1950s: From 1950s and later, men’s attire were scaled back and much more conservative. Pants, jackets and ties slimmed and lapels became smaller. The gray flannel suit was a staple of menswear in the 50s. Dark brown, navy blue and charcoal were popular colors for businessman’s suits. A hat, pocket square, tie clip and cuff links were must haves in any men’s wardbrobe at the time (along with cigarettes).

How to make it work: 50s fashion is not much different than today’s men’s suits. A slim fit suit and a hat is chic and your fiance can wear them again. A pocket square is a nice alternative to the boutonniere.

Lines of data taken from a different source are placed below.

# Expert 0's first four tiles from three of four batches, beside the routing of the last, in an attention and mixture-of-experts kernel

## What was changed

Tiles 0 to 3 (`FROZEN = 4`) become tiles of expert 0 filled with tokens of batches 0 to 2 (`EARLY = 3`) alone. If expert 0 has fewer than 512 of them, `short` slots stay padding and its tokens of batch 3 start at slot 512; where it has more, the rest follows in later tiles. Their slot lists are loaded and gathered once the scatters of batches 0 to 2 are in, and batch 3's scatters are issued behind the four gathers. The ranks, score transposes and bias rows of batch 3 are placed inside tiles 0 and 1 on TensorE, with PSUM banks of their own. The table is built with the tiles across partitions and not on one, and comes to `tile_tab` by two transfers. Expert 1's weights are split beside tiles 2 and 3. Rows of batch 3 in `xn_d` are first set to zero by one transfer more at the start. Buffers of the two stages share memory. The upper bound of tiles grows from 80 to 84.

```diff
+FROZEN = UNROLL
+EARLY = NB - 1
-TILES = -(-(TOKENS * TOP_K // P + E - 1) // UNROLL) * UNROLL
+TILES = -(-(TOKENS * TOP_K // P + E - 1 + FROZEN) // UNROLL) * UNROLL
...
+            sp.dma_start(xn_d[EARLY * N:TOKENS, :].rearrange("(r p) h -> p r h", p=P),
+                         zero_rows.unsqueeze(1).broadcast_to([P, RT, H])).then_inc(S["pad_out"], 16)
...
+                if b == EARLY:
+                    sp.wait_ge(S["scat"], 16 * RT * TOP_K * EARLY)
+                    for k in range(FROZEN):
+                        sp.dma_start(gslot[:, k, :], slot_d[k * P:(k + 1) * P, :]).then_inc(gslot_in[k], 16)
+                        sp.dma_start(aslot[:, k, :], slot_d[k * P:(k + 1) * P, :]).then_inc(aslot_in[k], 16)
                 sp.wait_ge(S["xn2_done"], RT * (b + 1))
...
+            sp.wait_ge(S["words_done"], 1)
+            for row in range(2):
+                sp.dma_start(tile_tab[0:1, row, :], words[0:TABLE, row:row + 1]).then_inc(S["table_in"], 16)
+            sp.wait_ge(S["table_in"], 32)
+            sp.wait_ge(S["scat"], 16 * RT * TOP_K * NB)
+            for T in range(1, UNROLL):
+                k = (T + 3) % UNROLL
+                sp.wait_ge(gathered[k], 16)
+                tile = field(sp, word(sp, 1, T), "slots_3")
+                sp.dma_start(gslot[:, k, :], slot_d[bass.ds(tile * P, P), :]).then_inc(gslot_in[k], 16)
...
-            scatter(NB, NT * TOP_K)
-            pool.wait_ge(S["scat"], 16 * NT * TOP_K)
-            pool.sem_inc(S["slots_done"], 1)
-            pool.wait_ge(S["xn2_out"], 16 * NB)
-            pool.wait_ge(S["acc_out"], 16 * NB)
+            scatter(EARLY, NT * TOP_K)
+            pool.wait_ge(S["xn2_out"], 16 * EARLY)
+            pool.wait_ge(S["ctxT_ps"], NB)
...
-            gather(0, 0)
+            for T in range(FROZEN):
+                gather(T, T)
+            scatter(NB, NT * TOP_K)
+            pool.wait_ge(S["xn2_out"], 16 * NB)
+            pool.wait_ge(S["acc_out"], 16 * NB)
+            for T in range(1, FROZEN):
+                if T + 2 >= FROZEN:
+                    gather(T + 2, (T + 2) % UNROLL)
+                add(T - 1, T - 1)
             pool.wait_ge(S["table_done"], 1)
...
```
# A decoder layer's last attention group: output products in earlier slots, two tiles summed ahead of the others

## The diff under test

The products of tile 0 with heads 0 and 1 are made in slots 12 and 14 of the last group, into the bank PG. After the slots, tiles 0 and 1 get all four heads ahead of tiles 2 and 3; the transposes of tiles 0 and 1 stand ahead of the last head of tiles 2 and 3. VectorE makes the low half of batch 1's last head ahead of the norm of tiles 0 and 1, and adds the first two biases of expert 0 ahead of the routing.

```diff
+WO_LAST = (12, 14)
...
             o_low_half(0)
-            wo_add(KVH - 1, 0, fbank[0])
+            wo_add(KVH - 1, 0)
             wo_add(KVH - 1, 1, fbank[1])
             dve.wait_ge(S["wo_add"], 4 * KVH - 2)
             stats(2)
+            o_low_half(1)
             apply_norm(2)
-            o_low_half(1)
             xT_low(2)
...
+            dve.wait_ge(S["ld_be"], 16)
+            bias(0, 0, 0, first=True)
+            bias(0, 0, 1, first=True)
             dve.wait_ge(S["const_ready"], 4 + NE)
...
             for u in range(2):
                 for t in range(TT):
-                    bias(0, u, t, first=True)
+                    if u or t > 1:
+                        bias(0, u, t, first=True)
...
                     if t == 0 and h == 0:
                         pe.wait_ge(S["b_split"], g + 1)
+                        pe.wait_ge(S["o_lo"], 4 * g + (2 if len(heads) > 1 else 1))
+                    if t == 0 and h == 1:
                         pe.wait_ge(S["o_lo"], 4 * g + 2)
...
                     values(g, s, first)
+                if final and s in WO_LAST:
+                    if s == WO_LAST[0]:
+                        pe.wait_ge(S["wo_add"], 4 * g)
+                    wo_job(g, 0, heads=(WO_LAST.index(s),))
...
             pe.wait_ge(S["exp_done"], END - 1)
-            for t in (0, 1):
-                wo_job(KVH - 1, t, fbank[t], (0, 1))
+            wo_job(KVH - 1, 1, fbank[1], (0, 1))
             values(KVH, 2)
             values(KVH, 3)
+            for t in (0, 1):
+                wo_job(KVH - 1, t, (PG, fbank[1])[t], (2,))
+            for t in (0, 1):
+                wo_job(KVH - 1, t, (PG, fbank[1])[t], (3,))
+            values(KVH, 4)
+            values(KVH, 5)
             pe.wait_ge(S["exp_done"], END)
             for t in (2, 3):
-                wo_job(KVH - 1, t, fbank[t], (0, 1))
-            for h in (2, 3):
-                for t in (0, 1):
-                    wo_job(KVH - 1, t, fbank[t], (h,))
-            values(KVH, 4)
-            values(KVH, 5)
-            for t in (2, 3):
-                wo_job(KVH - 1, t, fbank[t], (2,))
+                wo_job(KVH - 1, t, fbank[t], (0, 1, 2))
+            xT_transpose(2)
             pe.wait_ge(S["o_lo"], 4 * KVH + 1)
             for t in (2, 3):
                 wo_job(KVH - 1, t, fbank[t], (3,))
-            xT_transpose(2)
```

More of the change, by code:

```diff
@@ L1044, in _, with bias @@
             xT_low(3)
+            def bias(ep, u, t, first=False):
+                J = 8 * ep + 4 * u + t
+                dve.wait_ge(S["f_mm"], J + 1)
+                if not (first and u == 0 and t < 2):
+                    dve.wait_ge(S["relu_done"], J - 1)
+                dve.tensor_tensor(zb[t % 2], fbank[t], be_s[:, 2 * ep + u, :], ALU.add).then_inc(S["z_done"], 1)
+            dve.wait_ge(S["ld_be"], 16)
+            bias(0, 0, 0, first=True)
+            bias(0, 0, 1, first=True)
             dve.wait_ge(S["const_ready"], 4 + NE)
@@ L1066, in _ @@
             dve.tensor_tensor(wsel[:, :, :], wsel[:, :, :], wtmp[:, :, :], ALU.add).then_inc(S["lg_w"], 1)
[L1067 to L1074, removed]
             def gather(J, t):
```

(left, J.Crew; Don Draper in Mad Men)

1960s: Men’s suits finally became more fitting. Tailored jackets and narrow lapels worn with narrow collared shirts and skinny ties became popular thanks to Italian designers’ influence. Men’s fashion palettes expanded, which was not surprising, considering that clothing choices for men during the 1950s could hardly have become more conservative. The result is sleek and modern suits that we can see on tv series Mad Men. Popular shoes for men at the time were winkle pickers, an exaggerated pointy toe shoe.

How to make it work: slim fit suit and a skinny tie. The whiskey in one hand and cigarette on the other are optional.

(Brad Pitt in Ocean’s Eleven and Mick Jagger on his wedding day)

1970s: “Men’s fashion between the anything goes and designer groups may be a little less-defined. However, it is evident that men wore either casual or dress clothing of distinct styles. One of the most popular formal wear outfits for a man during this time was the white suit. One of the prime examples of the white suit is seen worn by John Travolta in Saturday Night Fever. It is a full suit with a vest and black collar underneath the vest that appears in one photo to either to come from a black shirt worn under the vest, or to be a collar attached as part of the vest”. (source)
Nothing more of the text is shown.